Suppose you are given a table of currency exchange rates, represented as a 2D array. Determine whether there is a possible arbitrage: that is, whether there is some sequence of trades you can make, starting with some amount A of any currency, so that you can end up with some amount greater than A of that currency.

There are no transaction costs and you can trade fractional quantities.

How do we solve this?

Before continuing, you should take some time to try to solve it on your own!

We can model the currencies and the exchange rates as a graph, where the nodes are the currencies and the edges are the exchange rates between each currency. Since our table is complete, the graph is also complete. Then, to solve this problem, we need to find a cycle whose edge weights product is greater than 1.

This seems hard to do faster than brute force, so let's try to reduce it down to a problem we already know we can solve faster than brute force. (Scroll down if you want to see exactly how slow brute force is!)

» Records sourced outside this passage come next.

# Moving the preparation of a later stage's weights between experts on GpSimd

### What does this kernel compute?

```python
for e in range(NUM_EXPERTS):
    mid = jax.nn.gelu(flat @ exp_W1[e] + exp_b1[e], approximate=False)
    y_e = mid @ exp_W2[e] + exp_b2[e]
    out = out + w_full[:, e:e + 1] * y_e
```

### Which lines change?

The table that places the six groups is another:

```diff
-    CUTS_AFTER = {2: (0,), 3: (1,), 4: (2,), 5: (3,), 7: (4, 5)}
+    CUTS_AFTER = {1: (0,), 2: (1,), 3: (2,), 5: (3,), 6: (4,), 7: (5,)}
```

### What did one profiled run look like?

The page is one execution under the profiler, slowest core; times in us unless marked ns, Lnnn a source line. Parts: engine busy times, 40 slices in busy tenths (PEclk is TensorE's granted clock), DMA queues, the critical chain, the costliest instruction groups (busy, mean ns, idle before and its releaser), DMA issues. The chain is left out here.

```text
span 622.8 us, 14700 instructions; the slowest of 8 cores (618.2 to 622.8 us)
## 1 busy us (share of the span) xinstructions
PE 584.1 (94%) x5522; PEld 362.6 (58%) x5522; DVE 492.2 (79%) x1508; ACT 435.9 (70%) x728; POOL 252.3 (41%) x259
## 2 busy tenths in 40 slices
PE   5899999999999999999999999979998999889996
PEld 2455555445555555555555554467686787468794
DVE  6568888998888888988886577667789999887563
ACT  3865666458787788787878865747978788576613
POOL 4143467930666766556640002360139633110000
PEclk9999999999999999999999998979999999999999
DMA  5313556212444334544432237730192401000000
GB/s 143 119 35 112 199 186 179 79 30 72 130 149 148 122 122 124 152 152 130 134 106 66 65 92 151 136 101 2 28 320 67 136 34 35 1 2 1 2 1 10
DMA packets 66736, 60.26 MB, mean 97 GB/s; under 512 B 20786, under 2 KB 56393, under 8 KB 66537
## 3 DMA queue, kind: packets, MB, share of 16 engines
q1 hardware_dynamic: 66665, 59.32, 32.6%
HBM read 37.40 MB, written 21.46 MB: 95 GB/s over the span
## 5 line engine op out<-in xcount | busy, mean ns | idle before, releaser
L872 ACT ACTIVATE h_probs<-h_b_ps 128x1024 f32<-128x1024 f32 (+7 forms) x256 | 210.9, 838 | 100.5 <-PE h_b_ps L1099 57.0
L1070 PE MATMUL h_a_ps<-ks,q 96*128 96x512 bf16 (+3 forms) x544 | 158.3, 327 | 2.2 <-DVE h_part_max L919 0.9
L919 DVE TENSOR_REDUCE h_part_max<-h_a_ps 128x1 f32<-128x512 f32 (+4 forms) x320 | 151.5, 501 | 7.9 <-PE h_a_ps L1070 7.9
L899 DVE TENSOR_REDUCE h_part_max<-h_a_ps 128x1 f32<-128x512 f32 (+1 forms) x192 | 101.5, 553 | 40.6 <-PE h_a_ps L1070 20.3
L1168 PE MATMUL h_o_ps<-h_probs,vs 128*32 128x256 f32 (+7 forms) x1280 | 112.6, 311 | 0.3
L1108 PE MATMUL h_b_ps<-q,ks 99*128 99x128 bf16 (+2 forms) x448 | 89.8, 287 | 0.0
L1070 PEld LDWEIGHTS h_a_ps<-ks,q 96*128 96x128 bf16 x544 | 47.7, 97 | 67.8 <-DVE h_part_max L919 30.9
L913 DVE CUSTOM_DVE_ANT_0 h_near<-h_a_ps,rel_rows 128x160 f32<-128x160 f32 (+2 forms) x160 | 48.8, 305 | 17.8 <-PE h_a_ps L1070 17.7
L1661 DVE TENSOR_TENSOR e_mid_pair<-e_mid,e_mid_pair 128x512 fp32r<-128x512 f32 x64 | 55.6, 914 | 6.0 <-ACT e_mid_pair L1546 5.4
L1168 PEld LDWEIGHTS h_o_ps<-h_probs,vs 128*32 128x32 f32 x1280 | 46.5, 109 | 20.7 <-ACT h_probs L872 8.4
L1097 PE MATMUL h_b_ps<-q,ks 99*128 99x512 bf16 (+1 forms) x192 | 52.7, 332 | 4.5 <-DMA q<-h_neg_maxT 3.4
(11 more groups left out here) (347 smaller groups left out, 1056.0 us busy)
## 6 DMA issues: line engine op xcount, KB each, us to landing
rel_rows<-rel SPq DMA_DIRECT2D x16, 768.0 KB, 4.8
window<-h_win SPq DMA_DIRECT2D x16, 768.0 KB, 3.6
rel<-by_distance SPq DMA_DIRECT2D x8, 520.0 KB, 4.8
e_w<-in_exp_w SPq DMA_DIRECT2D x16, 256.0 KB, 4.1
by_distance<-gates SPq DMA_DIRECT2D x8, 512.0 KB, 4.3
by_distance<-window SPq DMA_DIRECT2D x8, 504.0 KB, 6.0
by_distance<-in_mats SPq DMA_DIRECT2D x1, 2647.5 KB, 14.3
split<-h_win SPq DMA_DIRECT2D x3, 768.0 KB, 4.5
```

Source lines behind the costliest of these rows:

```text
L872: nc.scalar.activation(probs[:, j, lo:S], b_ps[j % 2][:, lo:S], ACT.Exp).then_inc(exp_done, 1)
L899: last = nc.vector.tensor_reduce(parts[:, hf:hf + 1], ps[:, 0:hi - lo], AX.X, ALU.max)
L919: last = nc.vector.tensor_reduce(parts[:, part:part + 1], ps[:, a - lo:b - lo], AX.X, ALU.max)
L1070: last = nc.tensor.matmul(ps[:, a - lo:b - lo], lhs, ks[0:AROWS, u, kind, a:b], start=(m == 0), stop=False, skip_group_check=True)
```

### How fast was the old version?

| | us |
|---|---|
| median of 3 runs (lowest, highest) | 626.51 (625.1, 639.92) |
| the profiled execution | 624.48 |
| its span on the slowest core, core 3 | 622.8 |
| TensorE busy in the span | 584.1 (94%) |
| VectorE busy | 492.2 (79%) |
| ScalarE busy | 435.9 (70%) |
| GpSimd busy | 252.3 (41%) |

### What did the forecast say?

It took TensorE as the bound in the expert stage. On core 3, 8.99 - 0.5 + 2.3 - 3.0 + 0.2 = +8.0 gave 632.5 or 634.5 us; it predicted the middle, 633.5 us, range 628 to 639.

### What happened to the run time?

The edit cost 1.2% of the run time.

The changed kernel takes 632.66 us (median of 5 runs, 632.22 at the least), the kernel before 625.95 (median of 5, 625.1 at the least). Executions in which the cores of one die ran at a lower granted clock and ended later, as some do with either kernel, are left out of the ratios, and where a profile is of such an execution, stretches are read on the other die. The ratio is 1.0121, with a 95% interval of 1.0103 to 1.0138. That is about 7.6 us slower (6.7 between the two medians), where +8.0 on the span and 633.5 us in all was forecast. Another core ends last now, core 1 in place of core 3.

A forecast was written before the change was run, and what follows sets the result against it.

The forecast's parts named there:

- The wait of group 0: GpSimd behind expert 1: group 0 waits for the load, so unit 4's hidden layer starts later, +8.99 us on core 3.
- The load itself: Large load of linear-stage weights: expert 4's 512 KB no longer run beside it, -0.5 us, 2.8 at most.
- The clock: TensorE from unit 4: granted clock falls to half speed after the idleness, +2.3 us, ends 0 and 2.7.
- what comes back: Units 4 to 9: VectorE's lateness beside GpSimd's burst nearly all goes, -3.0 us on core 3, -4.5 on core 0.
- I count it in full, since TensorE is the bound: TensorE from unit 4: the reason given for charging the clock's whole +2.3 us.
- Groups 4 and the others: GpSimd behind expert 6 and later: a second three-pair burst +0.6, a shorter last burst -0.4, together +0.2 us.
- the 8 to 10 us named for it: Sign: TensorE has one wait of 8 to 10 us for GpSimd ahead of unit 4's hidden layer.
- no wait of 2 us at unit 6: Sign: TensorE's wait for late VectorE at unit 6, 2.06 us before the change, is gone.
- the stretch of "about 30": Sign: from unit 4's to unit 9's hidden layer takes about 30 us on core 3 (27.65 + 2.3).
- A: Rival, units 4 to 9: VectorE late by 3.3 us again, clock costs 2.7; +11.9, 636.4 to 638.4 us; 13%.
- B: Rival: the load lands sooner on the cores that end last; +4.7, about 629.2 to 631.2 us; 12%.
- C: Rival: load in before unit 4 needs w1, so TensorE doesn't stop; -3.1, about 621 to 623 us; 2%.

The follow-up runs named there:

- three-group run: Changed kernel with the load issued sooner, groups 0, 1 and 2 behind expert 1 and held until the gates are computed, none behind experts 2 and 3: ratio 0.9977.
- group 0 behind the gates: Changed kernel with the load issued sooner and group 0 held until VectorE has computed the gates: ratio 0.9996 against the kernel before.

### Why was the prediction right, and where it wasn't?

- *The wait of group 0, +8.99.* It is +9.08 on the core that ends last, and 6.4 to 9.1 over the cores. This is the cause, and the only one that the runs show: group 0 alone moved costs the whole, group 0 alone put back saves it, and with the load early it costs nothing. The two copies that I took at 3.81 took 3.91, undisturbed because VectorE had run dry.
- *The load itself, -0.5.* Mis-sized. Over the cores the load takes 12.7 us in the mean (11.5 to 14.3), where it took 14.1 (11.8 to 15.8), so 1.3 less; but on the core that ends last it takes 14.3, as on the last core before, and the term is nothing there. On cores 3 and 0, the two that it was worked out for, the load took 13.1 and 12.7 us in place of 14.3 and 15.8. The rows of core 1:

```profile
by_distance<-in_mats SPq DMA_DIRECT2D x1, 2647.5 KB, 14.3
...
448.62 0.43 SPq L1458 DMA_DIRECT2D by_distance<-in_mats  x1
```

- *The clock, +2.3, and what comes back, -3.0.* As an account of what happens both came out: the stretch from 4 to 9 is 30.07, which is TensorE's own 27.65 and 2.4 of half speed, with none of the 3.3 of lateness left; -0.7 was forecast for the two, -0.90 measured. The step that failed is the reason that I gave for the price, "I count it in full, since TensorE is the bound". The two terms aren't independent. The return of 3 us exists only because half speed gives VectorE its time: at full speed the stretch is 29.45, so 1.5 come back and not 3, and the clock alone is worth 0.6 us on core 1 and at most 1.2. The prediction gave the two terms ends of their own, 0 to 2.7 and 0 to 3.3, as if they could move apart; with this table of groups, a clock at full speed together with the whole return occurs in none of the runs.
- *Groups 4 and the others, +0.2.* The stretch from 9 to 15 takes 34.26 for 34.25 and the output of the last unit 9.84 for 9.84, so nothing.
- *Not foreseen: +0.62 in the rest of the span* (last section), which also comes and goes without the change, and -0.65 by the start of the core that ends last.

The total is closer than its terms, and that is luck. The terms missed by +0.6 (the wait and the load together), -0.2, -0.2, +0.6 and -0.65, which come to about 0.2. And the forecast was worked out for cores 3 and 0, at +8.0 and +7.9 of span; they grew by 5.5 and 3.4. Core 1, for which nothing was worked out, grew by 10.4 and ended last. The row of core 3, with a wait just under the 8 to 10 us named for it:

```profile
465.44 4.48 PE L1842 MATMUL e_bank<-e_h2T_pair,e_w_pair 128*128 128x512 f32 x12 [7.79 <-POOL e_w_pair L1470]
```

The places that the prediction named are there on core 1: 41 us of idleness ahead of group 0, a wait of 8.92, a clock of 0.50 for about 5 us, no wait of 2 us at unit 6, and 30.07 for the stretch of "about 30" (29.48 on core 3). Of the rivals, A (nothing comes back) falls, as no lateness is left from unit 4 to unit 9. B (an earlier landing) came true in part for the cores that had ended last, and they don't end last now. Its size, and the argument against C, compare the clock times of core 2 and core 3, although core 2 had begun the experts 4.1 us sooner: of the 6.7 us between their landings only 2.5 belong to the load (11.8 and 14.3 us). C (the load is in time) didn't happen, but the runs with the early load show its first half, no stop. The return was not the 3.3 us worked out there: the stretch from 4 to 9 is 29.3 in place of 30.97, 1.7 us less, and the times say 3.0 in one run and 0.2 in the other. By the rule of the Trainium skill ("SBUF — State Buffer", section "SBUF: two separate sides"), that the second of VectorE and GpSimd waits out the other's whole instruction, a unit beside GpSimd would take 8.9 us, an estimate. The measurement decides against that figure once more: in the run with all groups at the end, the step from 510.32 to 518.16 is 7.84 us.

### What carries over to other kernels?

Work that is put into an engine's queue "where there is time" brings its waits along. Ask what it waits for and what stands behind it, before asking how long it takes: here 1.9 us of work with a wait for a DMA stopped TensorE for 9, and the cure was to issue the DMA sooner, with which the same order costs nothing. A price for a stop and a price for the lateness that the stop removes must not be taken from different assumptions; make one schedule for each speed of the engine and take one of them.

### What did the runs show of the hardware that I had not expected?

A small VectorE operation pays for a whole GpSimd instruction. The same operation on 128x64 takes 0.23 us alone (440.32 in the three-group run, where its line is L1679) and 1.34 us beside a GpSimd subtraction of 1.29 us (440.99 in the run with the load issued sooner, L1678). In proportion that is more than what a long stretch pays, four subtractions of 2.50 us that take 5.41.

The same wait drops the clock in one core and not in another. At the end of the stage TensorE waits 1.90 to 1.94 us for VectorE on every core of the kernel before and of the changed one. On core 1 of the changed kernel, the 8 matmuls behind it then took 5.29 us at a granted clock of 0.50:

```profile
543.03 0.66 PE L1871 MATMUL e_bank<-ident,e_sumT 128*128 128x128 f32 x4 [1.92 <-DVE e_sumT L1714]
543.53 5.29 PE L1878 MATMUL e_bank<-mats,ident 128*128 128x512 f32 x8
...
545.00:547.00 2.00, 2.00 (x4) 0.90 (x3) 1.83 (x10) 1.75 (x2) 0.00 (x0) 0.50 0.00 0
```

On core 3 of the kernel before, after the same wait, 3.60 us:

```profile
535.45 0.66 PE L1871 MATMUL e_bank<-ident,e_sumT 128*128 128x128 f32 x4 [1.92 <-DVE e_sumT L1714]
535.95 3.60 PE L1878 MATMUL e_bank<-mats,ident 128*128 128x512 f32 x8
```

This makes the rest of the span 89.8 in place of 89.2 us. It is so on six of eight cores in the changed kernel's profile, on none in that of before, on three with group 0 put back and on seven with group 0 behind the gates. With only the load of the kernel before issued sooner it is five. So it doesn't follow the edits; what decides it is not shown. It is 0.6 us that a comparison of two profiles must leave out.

Here's a hint: log(a * b) = log(a) + log(b).

If we take the negative log of the edge weights, the problem of finding a cumulative product that's greater than 1 turns into the problem of finding a negative sum cycle!

For example, say we have a weighted edge path a -> b -> c -> d. Since we want to see if a * b * c * d > 1, we'll take the negative log of each edge:

-log(a) -> -log(b) -> -log(c) -> -log(d).

The total cost of this path will then be

-(log(a) + log(b) + log(c) + log(d)) = -log(a * b * c * d).

-log(x) < 0 if x is greater than 1, so that's why if we have a negative cost cycle, if means that the product of the weighted edges is bigger than 1.

The Bellman-Ford algorithm can detect negative cycles. So if we run Bellman-Ford on our graph and discover one, then that means its corresponding edge weights multiply out to more than 1, and thus we can perform an arbitrage.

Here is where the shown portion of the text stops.